Fennia: International Journal of Geography (Dec 2023)
Reading for refusal in UK maternity care: entangling struggles for border and reproductive justice
Abstract
Research has shown that women with insecure immigration statuses in the United Kingdom (UK) are more likely to register later in their pregnancy with National Health Service (NHS) maternity care providers. This late engagement with healthcare services is framed in academic debates as one of the key reasons for poor outcomes for these women and their children during and after birth. Interventions, therefore, have focused on how to remove barriers to accessing maternity care for these women.
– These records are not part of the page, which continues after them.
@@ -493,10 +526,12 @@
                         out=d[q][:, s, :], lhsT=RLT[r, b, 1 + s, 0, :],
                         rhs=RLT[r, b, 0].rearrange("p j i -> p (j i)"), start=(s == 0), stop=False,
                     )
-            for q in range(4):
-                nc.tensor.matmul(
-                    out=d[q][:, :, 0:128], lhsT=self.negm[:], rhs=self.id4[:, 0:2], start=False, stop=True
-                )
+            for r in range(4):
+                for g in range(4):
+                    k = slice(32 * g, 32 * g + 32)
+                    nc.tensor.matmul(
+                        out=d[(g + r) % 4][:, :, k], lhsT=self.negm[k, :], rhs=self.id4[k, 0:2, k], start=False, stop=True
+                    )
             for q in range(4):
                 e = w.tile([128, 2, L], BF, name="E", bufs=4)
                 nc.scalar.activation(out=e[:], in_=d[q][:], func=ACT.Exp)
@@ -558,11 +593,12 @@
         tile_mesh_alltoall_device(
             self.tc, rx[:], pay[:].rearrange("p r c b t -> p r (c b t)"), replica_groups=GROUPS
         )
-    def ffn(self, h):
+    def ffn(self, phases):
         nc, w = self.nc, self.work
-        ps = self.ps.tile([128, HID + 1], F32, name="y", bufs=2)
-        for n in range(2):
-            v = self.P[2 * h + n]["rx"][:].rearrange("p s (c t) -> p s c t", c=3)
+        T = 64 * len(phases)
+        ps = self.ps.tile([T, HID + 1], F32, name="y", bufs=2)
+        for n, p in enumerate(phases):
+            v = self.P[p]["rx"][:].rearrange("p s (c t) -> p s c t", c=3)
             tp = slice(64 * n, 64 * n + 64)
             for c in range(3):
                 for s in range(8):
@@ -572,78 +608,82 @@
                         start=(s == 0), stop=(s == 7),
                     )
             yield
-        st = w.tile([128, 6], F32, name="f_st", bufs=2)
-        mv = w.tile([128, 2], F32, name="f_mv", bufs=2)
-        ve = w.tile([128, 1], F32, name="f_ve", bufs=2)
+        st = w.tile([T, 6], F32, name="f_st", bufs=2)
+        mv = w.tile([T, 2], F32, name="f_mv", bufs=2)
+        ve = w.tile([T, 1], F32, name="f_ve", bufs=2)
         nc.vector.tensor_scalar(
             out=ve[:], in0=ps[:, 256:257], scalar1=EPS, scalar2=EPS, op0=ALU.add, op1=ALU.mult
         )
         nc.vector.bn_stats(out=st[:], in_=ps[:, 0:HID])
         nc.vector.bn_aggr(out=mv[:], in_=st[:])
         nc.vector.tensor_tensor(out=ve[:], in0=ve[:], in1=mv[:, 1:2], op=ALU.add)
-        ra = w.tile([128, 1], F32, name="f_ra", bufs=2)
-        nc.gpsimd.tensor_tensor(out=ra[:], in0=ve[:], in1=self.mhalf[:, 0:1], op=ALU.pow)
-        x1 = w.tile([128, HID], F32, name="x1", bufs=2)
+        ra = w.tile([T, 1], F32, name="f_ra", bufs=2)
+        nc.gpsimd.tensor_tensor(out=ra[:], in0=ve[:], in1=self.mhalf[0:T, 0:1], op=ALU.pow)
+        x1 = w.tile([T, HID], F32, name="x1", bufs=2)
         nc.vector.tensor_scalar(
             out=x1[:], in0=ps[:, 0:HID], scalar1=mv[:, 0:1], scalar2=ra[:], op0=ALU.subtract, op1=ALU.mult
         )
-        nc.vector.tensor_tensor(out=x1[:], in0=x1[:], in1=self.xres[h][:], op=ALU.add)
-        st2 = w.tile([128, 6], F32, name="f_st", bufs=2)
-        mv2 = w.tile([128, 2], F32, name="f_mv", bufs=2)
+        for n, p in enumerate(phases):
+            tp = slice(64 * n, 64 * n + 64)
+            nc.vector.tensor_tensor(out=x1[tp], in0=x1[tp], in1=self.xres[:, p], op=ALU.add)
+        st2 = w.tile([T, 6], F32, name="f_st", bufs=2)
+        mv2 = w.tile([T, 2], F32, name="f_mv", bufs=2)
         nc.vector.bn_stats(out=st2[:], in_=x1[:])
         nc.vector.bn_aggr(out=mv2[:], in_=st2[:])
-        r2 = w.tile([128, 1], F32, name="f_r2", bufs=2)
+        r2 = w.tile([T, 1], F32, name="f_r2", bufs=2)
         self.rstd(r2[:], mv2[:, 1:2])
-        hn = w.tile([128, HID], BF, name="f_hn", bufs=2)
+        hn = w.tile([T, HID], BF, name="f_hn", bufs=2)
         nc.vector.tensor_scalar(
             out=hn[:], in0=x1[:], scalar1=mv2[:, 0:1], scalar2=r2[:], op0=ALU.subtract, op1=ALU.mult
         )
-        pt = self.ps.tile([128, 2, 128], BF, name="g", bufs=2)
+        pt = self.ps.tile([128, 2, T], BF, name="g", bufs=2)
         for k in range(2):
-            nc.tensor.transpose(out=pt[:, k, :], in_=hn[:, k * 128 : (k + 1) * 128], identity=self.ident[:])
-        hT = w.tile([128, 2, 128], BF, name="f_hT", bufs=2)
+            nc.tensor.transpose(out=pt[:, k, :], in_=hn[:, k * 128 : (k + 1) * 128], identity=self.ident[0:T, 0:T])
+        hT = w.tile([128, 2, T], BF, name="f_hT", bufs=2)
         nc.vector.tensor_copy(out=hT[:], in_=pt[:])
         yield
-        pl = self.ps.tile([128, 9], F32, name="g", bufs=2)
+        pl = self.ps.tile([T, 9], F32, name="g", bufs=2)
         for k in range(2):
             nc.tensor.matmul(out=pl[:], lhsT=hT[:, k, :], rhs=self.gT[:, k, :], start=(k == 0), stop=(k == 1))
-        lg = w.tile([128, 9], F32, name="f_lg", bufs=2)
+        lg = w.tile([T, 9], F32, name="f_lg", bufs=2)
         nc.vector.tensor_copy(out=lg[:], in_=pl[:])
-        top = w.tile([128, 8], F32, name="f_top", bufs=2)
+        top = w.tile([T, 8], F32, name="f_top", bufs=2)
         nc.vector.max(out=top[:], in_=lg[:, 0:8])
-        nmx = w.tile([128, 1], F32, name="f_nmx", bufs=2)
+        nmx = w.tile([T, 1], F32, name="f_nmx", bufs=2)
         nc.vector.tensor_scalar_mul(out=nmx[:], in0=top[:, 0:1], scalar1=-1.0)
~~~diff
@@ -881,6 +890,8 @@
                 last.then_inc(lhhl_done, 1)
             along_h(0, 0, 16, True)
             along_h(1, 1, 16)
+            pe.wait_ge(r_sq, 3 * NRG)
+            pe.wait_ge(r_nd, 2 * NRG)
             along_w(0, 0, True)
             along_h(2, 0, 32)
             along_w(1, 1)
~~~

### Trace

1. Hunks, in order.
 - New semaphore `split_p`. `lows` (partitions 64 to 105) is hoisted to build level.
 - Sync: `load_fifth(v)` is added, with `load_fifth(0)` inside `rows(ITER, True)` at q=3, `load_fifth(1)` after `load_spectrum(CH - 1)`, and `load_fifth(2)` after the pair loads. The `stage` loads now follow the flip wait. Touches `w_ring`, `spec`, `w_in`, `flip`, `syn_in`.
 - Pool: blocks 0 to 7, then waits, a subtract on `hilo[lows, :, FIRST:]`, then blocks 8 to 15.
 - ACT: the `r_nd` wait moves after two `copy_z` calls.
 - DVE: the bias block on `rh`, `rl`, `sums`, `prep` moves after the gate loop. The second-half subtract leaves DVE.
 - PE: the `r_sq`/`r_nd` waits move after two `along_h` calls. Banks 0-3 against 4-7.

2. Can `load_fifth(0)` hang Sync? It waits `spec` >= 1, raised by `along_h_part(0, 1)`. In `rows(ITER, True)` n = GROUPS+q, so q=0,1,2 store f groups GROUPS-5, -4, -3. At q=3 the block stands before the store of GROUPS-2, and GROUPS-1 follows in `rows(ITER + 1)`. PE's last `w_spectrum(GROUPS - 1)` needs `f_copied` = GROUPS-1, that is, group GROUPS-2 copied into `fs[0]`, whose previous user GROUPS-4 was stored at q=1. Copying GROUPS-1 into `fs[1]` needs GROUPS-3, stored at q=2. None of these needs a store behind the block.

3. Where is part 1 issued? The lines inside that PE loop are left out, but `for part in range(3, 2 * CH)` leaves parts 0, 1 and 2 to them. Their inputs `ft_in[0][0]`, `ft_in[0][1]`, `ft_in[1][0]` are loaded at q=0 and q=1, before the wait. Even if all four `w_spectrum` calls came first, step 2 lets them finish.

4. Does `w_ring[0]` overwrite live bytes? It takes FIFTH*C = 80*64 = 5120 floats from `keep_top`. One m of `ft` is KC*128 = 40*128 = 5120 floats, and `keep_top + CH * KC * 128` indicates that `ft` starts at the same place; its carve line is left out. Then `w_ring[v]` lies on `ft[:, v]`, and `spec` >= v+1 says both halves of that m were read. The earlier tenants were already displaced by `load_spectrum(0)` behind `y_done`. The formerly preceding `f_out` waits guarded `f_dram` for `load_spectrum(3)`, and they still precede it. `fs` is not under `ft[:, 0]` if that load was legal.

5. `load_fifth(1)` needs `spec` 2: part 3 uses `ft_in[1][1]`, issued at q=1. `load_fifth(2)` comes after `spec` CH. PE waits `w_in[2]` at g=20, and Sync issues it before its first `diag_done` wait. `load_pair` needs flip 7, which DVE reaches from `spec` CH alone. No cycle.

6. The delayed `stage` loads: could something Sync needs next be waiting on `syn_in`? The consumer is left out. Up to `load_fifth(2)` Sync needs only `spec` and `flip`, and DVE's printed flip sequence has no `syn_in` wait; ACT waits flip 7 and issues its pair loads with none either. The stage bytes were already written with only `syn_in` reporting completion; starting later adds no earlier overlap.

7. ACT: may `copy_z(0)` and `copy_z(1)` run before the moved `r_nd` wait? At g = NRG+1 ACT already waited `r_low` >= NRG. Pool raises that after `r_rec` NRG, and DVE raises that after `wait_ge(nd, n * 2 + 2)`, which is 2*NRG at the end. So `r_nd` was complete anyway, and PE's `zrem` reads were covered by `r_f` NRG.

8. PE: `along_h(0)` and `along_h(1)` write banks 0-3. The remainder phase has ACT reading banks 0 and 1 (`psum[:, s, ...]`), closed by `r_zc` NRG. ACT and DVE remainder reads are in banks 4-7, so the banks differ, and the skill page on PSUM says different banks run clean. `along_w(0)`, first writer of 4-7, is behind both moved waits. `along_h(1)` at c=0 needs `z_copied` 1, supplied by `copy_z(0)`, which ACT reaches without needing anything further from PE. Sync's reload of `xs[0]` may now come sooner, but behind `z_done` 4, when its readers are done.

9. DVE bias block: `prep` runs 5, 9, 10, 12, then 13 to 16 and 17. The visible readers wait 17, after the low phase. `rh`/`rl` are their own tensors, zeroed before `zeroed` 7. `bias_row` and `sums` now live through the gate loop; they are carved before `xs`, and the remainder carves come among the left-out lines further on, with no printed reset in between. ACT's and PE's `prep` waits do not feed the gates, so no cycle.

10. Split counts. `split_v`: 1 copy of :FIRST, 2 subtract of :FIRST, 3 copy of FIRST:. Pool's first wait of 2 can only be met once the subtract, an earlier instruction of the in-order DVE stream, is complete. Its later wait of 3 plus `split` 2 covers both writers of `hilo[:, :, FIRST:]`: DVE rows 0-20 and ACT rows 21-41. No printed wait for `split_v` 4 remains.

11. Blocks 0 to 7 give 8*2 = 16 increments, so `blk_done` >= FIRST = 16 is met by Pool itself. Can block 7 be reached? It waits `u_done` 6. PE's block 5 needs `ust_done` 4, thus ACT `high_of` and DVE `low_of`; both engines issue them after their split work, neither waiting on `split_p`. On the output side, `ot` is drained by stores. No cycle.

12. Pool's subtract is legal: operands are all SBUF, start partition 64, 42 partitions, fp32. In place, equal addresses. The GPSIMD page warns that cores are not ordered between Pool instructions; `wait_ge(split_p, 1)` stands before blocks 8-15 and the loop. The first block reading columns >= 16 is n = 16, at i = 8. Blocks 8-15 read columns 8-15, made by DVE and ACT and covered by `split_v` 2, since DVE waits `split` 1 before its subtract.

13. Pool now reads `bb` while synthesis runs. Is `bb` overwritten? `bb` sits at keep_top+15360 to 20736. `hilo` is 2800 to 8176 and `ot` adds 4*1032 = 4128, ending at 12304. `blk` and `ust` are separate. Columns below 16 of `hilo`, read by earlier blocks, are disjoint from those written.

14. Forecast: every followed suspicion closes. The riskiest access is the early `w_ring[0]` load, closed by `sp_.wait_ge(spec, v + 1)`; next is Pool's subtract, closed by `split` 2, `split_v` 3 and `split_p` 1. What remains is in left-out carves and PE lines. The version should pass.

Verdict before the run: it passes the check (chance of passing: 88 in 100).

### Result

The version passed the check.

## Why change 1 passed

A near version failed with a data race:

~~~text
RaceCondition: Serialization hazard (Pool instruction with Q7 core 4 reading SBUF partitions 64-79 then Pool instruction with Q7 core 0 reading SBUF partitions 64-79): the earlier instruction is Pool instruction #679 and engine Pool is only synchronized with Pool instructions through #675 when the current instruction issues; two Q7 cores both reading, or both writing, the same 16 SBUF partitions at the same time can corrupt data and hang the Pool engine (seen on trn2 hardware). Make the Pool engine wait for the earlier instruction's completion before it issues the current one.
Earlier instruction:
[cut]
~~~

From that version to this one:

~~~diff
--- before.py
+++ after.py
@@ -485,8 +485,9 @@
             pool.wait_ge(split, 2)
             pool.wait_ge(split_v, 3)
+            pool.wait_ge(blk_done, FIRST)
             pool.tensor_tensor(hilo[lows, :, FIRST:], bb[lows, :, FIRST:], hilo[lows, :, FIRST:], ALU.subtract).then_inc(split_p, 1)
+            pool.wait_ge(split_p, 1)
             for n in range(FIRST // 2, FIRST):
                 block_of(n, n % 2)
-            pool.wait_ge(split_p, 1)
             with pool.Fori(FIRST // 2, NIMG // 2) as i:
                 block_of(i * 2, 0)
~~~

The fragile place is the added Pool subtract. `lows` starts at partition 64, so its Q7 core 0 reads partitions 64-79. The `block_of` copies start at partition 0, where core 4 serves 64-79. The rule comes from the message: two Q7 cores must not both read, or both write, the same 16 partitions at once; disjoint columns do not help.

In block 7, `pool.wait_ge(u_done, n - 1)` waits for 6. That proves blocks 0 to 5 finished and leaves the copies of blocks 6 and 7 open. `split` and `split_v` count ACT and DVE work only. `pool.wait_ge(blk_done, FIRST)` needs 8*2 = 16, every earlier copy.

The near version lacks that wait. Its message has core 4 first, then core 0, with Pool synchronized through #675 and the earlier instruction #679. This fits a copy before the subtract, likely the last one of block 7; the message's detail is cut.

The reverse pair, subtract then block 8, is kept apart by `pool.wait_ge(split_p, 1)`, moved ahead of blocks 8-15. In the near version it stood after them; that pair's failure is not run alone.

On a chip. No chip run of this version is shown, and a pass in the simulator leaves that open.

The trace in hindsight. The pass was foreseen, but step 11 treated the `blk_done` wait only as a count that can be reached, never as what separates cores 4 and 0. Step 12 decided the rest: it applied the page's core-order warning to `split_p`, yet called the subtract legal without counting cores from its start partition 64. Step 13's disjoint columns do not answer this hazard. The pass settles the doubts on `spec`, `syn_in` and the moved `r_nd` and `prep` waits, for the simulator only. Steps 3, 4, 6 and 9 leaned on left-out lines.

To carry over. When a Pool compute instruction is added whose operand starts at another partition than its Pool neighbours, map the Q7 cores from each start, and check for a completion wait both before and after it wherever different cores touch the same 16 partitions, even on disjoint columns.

In this paper, we argue that this approach fails to account for the agency of the women adequately, which needs to be understood in the context of state harms and violence towards women with insecure immigration statuses and, in particular, their reproductive lives. We seek to shift these debates by framing this lack of early engagement with state-provided maternity services as a form of refusal that denotes an active disengagement by bordered women from intersecting structures of harm and oppression that are embedded in the UK’s National Health Service, particularly through the charging regime. We argue that the politics of refusal in this case are embedded in struggles not only for border but also reproductive justice. Drawing on participant observation and data from secondary sources, we illustrate how refusal of early antenatal care opens pathways for bordered women to seek the care-ful conditions they need and want during pregnancy.